Abstract Body (Do not enter title and authors here): Background: Pulmonary Arterial Hypertension (PAH) is a rare, progressive lung disease with limited treatment options. Loss of BMPR2 expression is a well-established contributor to PAH pathogenesis. While SIN3a is known to regulate BMPR2 epigenetically in smooth muscle cells, its role in pulmonary arterial endothelial cells (PAECs) remains unclear.

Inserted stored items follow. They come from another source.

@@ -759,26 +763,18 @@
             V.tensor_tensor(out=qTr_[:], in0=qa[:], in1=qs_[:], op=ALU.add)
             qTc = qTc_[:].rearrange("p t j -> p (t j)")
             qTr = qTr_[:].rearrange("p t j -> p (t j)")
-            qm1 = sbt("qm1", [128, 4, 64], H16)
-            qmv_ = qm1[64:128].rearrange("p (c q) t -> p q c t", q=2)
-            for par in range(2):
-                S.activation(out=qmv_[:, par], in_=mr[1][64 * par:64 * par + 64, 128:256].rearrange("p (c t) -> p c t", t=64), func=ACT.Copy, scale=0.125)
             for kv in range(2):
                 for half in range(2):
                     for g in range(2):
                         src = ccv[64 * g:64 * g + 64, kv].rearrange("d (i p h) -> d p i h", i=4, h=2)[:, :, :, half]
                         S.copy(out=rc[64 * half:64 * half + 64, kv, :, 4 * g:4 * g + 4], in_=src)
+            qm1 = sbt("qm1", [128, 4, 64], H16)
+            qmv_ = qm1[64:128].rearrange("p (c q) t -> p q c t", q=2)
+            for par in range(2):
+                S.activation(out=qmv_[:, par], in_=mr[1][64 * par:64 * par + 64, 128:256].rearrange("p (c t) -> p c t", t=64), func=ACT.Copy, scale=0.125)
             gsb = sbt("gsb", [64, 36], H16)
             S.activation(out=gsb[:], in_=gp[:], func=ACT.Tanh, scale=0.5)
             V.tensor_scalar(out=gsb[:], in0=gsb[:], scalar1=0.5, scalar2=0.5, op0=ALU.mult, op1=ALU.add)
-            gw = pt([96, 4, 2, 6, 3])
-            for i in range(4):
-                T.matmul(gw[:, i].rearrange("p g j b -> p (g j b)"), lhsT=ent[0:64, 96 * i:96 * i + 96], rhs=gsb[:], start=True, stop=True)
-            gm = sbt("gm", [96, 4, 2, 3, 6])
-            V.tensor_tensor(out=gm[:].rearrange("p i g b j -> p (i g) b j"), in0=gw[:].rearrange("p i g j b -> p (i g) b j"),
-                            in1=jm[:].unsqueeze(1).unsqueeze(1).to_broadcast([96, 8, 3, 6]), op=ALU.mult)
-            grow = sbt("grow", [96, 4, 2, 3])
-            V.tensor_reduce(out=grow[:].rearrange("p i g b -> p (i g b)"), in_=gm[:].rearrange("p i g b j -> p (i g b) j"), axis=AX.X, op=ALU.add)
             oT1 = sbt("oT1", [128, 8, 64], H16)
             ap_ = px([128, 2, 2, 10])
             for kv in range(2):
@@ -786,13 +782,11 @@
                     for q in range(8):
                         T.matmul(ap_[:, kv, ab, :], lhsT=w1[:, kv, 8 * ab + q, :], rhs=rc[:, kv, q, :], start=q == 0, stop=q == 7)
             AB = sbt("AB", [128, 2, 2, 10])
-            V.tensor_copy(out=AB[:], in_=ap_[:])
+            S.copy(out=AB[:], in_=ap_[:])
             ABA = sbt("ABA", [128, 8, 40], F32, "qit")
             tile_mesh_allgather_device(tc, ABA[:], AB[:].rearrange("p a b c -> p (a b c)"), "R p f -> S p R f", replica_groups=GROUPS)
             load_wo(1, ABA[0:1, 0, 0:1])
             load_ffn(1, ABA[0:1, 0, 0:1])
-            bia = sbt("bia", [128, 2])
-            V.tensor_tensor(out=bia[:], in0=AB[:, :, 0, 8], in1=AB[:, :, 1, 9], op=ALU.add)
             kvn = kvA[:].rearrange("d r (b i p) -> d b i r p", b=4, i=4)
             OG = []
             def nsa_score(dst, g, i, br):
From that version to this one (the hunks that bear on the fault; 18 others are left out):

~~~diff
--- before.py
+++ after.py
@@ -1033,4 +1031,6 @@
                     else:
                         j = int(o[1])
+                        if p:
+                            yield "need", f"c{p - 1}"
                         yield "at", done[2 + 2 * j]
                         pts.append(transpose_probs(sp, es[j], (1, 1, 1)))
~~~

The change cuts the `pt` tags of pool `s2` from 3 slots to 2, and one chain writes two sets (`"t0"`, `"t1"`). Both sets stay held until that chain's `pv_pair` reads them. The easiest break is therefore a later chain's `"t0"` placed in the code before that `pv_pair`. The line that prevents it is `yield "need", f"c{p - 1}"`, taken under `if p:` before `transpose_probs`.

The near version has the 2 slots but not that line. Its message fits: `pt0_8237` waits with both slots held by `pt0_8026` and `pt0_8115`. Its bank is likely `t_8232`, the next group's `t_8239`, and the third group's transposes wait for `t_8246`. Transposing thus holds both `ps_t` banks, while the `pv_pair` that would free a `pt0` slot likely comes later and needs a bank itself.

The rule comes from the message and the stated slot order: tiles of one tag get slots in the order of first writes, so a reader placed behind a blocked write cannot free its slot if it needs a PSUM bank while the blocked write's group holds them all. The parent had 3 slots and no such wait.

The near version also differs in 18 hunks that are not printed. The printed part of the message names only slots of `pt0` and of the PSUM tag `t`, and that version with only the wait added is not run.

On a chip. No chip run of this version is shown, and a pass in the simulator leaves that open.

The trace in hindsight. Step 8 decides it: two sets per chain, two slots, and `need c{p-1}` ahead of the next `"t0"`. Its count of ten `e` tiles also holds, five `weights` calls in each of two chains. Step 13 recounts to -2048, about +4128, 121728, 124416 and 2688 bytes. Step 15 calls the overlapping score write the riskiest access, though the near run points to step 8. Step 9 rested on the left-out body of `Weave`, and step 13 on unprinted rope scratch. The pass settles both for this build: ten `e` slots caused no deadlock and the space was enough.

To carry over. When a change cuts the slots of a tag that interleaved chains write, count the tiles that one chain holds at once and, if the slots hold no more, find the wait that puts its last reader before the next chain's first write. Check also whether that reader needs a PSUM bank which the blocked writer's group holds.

Hypothesis: SIN3a functions as a transcriptional modulator in PAECs, promoting BMPR2 expression by activating FOXK2 and suppressing histone methyltransferase EZH2. Its downregulation in PAH leads to altered chromatin states and upregulation of pro-proliferative genes contributing to pulmonary endothelial dysfunction and vascular remodeling. Furthermore, intercellular crosstalk between PAECs and pulmonary smooth muscle cells exacerbates these pathological changes; however, SIN3a overexpression counteracts these effects by restoring FOXK2/BMPR2 signaling axis.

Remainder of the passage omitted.